Methods used for Real Estate Property Valuation
Valuation of the property is an important component
of real estate which is used for different reasons like insurance, buying,
selling or even in civil disputes too. There are different methods of valuing a
property that the surveyors deploy with
all of it having its specific pros and cons. The property valuation method
chosen may be different according to the purpose whether it is selling, buying
or for insurance purposes. We discuss below few of the valuation methods being used
and their advantages and disadvantages.
Comparative
Method of valuation
is based on comparison as evident in the name. This method compares similar
types of houses in the same location to come to the relative value of the
property in question. This is a method used to often arrive at the open
market value which is nothing but a notional value of a knowledgeable mind
and an educated person. The comparative value may not represent the actual
value of the property and may be higher or lower than the actual value of the property.
Repayment method
of
valuing the property aims at the price of a property within 12 to 15 years
based on the income derived from the property. Therefore a property which has a
rental income of Rs. 8, 000 per month will have a valuation of Rs. 14, 40, 000
calculated as under.
Rs. 8000 * 12 months = Rs. 96, 000.
(Yearly Rent) Rs. 96, 000 * 15 years =
Rs. 14, 40, 000.
This value of the property can certainly
be more modified by taking into account the vacancy period, repair costs,
capital cost increment over the years or the value of rental increment over the
years. Thus under this valuation method if an investor has to sell the property
after twenty years investment term his gross profit would be the rent over the
last five years and the capital appreciation over the period of twenty years.
Investment
Method:
Investment method of valuation is used
for properties which are being tenanted and the valuation is based on the
benefits of the rental income. The rent being paid, prospects of growth of rent
and the length of the rental period is considered. The valuer considers similar
properties in the neighbourhood which have been let out for rent. The derived
market rent is then compared with the current rental income of the concerned
property and future rental income is ascertained keeping in mind the other
influencing factors too.
Development
Method or residual Method is the process applied to the valuation of land
having a potential after development. This property valuation method is
generally used when the developer sells a land plot after developing the land. Thus
this method suits the purpose in calculating the profit after development of
the land.
Profit
method takes into
account the profits accruing from a property and translates that into the
capital cost considering a plethora of other factors too. This kind of
valuation is used majorly for the commercial buildings like the cinema hall,
theatre halls, marriage halls, hotels and other public places.
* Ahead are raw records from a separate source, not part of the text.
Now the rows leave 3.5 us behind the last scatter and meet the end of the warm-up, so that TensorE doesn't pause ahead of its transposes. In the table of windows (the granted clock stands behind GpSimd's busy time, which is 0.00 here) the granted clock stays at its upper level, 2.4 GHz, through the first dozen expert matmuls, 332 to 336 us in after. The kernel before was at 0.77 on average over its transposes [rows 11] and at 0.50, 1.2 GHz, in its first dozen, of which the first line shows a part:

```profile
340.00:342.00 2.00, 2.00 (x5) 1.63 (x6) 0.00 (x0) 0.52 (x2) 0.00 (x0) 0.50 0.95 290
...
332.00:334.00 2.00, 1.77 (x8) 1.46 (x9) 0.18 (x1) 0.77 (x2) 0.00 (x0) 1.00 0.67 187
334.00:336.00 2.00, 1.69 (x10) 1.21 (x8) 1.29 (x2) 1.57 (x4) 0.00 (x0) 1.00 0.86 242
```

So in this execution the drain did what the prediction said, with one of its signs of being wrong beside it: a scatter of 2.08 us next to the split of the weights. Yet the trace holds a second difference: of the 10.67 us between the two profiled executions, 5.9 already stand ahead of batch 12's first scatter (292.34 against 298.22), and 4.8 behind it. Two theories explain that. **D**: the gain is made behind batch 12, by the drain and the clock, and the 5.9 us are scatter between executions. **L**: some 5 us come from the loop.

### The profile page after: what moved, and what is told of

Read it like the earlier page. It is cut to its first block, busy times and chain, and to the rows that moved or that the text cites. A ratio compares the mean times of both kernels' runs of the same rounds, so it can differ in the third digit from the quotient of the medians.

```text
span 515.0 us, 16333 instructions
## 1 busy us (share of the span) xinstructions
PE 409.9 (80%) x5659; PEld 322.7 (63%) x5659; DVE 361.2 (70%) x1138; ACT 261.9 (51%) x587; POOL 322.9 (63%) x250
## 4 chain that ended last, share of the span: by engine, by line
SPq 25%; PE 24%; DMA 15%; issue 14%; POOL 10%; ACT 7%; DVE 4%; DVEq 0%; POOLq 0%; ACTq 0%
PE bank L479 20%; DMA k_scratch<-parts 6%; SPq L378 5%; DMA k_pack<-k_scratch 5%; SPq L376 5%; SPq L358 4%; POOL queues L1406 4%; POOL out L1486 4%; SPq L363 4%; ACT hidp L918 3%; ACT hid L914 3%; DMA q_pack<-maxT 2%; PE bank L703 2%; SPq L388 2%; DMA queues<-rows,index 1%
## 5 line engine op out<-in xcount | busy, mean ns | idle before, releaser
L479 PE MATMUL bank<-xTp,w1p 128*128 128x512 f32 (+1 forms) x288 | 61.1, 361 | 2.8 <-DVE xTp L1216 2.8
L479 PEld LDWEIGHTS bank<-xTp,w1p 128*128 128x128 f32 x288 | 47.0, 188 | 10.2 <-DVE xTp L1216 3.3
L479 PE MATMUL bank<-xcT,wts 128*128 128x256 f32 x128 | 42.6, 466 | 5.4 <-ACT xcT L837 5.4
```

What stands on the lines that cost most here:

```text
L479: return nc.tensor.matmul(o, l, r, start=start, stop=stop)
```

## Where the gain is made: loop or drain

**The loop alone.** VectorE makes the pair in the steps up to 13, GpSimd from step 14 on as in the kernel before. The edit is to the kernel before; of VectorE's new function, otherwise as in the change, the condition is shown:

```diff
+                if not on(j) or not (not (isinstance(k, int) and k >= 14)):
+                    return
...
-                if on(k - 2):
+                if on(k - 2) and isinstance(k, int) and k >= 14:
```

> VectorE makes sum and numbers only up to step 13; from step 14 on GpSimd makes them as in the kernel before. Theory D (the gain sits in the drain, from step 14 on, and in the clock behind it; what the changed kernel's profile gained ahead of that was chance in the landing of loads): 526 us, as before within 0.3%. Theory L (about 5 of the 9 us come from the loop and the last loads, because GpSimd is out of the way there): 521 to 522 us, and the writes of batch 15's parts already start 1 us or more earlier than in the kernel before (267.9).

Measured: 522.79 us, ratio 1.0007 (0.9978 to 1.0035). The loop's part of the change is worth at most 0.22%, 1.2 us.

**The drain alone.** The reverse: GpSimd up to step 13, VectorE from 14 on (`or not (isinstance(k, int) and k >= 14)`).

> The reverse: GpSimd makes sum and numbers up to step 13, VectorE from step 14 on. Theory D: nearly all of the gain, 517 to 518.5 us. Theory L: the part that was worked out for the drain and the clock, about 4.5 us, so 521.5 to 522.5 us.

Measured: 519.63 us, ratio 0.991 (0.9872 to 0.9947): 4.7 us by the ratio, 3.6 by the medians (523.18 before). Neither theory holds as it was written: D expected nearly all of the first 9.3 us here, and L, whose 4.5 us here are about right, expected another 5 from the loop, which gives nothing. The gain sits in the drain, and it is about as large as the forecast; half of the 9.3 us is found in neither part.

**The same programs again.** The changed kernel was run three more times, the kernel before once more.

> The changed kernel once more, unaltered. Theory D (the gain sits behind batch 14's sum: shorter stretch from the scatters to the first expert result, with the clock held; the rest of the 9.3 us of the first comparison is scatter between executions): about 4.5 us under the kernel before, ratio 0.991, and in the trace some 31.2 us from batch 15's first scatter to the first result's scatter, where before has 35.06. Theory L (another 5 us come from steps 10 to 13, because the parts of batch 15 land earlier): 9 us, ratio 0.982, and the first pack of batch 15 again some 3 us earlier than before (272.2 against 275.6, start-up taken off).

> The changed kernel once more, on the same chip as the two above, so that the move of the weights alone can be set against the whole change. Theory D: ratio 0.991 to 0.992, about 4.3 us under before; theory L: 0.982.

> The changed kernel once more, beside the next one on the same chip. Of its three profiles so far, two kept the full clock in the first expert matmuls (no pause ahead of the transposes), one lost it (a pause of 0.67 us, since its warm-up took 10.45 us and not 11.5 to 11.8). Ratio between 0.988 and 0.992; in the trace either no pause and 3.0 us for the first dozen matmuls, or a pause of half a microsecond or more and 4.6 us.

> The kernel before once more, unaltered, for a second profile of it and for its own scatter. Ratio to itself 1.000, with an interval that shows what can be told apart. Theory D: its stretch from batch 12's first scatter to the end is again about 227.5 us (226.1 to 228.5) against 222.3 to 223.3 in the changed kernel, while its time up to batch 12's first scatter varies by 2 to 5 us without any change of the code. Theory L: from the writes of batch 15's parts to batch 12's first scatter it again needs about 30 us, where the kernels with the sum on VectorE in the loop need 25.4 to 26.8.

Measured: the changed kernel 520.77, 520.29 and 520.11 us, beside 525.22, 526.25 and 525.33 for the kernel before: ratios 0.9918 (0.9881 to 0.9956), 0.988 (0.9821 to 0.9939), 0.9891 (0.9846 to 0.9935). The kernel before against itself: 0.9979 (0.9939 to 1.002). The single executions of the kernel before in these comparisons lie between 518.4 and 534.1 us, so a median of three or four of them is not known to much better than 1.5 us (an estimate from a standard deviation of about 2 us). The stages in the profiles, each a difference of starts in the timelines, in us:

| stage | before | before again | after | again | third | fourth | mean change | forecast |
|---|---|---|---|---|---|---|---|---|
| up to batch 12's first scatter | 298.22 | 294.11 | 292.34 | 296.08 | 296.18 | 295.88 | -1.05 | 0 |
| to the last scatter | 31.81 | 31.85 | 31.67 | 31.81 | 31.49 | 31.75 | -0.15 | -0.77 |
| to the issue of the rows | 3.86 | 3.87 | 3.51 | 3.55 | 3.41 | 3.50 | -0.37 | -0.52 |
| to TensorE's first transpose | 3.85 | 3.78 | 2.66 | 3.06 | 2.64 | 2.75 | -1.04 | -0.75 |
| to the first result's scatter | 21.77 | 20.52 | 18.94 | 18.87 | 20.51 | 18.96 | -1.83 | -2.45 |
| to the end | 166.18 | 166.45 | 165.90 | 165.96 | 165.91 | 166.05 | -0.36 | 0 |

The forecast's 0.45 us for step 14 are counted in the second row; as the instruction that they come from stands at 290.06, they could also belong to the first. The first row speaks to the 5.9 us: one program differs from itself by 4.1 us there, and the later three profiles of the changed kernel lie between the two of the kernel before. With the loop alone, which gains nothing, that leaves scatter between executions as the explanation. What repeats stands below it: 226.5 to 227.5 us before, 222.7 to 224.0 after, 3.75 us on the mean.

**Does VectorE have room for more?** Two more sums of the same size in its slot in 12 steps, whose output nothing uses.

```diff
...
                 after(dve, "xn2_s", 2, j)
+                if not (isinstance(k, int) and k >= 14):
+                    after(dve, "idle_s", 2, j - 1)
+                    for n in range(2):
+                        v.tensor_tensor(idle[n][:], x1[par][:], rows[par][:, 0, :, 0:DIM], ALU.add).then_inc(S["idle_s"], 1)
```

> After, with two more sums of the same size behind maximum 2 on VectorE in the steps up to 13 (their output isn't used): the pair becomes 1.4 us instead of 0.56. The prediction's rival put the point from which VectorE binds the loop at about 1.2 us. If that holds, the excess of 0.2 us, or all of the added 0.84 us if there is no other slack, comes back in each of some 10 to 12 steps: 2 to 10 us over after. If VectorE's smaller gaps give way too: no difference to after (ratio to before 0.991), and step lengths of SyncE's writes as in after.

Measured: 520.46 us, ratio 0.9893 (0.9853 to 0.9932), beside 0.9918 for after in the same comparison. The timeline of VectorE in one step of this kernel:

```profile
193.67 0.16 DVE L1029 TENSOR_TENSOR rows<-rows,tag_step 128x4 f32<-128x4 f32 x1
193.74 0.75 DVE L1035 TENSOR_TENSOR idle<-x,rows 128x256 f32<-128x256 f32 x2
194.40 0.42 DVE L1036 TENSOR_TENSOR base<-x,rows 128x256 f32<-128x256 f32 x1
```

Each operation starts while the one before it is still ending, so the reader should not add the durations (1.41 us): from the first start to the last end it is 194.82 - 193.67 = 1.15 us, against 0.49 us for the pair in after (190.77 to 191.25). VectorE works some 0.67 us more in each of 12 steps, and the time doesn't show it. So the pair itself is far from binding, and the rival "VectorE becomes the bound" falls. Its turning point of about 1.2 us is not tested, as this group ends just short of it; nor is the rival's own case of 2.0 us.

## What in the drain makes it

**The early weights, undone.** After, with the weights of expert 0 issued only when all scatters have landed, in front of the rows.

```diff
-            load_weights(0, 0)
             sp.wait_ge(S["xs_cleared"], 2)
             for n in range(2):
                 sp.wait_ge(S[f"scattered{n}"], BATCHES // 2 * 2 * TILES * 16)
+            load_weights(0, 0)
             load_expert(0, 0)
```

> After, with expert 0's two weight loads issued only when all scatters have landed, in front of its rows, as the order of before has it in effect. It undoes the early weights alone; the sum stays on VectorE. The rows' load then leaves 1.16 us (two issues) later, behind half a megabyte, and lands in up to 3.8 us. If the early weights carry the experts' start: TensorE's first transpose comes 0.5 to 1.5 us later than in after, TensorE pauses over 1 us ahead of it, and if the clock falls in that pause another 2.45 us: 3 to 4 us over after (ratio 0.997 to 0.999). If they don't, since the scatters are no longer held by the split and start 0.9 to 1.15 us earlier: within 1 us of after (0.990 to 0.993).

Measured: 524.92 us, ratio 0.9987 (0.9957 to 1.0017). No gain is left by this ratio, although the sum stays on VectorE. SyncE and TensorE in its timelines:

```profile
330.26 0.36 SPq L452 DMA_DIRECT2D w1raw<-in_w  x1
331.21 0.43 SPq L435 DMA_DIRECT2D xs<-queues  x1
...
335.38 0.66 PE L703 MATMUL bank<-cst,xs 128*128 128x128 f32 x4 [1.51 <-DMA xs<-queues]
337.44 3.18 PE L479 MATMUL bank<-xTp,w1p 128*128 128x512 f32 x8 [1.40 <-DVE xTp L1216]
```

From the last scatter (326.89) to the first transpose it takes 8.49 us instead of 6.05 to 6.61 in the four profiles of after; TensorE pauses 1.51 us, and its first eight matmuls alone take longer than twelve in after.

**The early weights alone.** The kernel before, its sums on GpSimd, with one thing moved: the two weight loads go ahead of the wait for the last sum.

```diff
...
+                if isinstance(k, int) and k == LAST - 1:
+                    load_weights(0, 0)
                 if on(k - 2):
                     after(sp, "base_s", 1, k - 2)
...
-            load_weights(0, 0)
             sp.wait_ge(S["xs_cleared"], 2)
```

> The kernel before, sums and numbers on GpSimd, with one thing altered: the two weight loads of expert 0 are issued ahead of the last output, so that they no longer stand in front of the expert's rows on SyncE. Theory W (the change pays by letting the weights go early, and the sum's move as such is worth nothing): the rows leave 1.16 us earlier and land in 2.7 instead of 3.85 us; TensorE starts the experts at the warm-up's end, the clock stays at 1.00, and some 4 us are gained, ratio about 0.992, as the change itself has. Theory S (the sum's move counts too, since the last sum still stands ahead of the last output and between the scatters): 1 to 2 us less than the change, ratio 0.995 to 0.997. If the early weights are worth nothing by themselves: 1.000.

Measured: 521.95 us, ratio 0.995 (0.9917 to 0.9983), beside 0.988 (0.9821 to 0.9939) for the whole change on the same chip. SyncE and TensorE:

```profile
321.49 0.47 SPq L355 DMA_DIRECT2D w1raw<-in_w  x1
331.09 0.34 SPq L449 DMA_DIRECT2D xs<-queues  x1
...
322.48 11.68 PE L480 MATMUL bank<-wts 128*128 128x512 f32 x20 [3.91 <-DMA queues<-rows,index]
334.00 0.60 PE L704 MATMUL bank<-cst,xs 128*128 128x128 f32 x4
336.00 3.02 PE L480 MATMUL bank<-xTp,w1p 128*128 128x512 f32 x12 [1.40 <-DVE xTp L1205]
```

The asset is valued at the present value of the
future cash flows. It takes into account the rental income of a residential
building and the final sale proceeds received from the sale of the building at
the end of the possible investment period. The net profit should ideally be an
average of the last three years of profits. Good will is also considered as a
part of the profit which influences the rate of return from the property.
The Cost
Method or Base value of a property
valuation is the cost of the land on which the building is constructed plus the
cost of the building added together. The building cost includes materials,
labour and any such costs and also the taxes due. This base value is used for
the valuation for the insurance purposes, budgeting and scheduling.
Most commonly used method of property valuation
The plinth area is measured and then
- The factors affecting the property value are scrutinized.
- The replacement
cost of reconstructing the building is included.
- The replacement value is reached at by multiplying the unit
rate with the plinth area.
- The life span of the building is estimated and the age
of the property ascertained.
- The salvage value is ascertained and the depreciation
cost is also calculated.
- Depreciation percentage is (100 – percentage salvage value) * Age/
Total Life.
- Depreciation is the depreciation percentage multiplied by the replacement
value.
- Present Value = Replacement
Value – Depreciation.
- Other works like
miscellaneous works, amenities and any other extra works to depreciate the
value of the property is also taken into account.
The
factors which affects the property valuation:
- Location and the available civic amenities.
- Safety and
security
- Layout of the place
- Infrastructure Both physical and social.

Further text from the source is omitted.